Federated Capital corp. v Libby; Federated Capital Cop v Chapa

Federated sued Libby and Chapa seeking to collect monies owed under accredit card agreements. The agreements had choice of law and choice of forum clauses adopting Utah law and Utah courts. The district court granted summary judgment to Libby and Chapa ruling Pennsylvania’s statute of limitations applied under Utah’s borrowing statute and the suits were time barred. The Court, with two justices concurring, affirmed. The majority held that the parties’ agreement adopted all of Utah’s substantive law including the borrowing statute, 78B-2-103, and thus the four year limitations period in Pennsylvania law was adopted through 103 as oath’s period as well.
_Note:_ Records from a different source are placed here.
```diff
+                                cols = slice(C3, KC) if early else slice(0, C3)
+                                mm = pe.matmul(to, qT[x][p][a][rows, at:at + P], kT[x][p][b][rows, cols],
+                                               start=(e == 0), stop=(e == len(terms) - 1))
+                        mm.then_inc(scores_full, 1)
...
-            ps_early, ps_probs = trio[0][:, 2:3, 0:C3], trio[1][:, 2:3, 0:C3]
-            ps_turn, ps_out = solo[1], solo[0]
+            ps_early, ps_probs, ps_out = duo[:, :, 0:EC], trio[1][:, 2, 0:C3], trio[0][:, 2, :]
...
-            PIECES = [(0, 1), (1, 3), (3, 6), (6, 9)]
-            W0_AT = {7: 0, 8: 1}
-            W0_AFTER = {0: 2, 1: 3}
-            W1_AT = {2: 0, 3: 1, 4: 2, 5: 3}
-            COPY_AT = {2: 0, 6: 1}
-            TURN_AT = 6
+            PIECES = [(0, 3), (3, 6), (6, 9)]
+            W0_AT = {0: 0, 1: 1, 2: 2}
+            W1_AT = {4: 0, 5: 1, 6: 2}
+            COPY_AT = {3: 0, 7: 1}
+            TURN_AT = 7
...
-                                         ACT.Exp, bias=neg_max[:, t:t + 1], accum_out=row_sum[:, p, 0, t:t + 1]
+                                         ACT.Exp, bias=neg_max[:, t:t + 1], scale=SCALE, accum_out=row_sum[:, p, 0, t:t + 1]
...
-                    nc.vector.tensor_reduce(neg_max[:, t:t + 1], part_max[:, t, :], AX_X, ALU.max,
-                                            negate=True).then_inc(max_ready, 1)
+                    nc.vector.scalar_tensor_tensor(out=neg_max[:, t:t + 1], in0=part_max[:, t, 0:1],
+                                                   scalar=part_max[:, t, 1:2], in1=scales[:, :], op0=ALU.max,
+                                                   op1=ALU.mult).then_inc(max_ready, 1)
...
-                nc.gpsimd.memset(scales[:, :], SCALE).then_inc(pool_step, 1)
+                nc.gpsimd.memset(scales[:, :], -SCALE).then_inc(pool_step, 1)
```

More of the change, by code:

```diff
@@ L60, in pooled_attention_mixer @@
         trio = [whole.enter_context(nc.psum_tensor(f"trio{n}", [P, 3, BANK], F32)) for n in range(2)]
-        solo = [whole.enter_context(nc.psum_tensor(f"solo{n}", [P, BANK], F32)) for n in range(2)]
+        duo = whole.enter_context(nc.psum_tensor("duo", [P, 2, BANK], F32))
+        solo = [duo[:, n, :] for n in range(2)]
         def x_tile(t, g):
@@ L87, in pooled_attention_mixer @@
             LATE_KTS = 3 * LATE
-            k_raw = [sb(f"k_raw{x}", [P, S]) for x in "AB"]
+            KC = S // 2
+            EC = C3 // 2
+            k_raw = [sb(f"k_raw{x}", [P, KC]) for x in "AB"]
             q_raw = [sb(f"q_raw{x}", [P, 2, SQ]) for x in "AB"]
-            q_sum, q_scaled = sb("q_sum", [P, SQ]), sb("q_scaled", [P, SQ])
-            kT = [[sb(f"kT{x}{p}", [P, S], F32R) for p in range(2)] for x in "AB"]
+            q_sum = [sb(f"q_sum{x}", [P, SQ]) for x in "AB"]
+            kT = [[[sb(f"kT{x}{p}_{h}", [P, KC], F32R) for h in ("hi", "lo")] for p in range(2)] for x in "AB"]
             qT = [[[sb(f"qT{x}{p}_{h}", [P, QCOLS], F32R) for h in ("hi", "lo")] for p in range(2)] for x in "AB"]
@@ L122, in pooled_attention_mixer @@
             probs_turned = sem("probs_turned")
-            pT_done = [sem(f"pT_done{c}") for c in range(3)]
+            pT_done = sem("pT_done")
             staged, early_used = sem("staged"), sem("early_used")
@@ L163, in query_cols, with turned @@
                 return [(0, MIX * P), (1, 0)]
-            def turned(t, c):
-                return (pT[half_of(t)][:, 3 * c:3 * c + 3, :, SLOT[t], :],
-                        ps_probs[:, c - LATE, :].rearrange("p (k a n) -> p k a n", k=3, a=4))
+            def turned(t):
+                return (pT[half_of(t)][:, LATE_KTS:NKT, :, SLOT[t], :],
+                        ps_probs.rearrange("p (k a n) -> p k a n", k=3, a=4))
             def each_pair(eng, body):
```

The majority noted this gave Federated all that was bargained for with the choice of law provision and avoided awarding it more than was bargained for. The majority also held that the Pennsylvania period applied because Federated did not challenge the district court’s ruling that the cause of action arose in Pennsylvania and it is irrelevant that suit in Pennsylvania would be barred for other reasons if it is bared by the four year period, the lack of forum shopping here does not change that rule and here the case is barred as Libby and Chapa defaulted just short of six years before suit was field. The majority held that Libby and Chapa were entitled to attorney fees both at the district court level and on appeal as they prevailed and the reciprocal fee statute entitled them to fees. The concurrence noted its agreement with the majority opinion and analysis, but noted the appeal hinged on federated conceding the cause of action arose in Pennsylvania and thus the decision here does not control the question of where a case arises.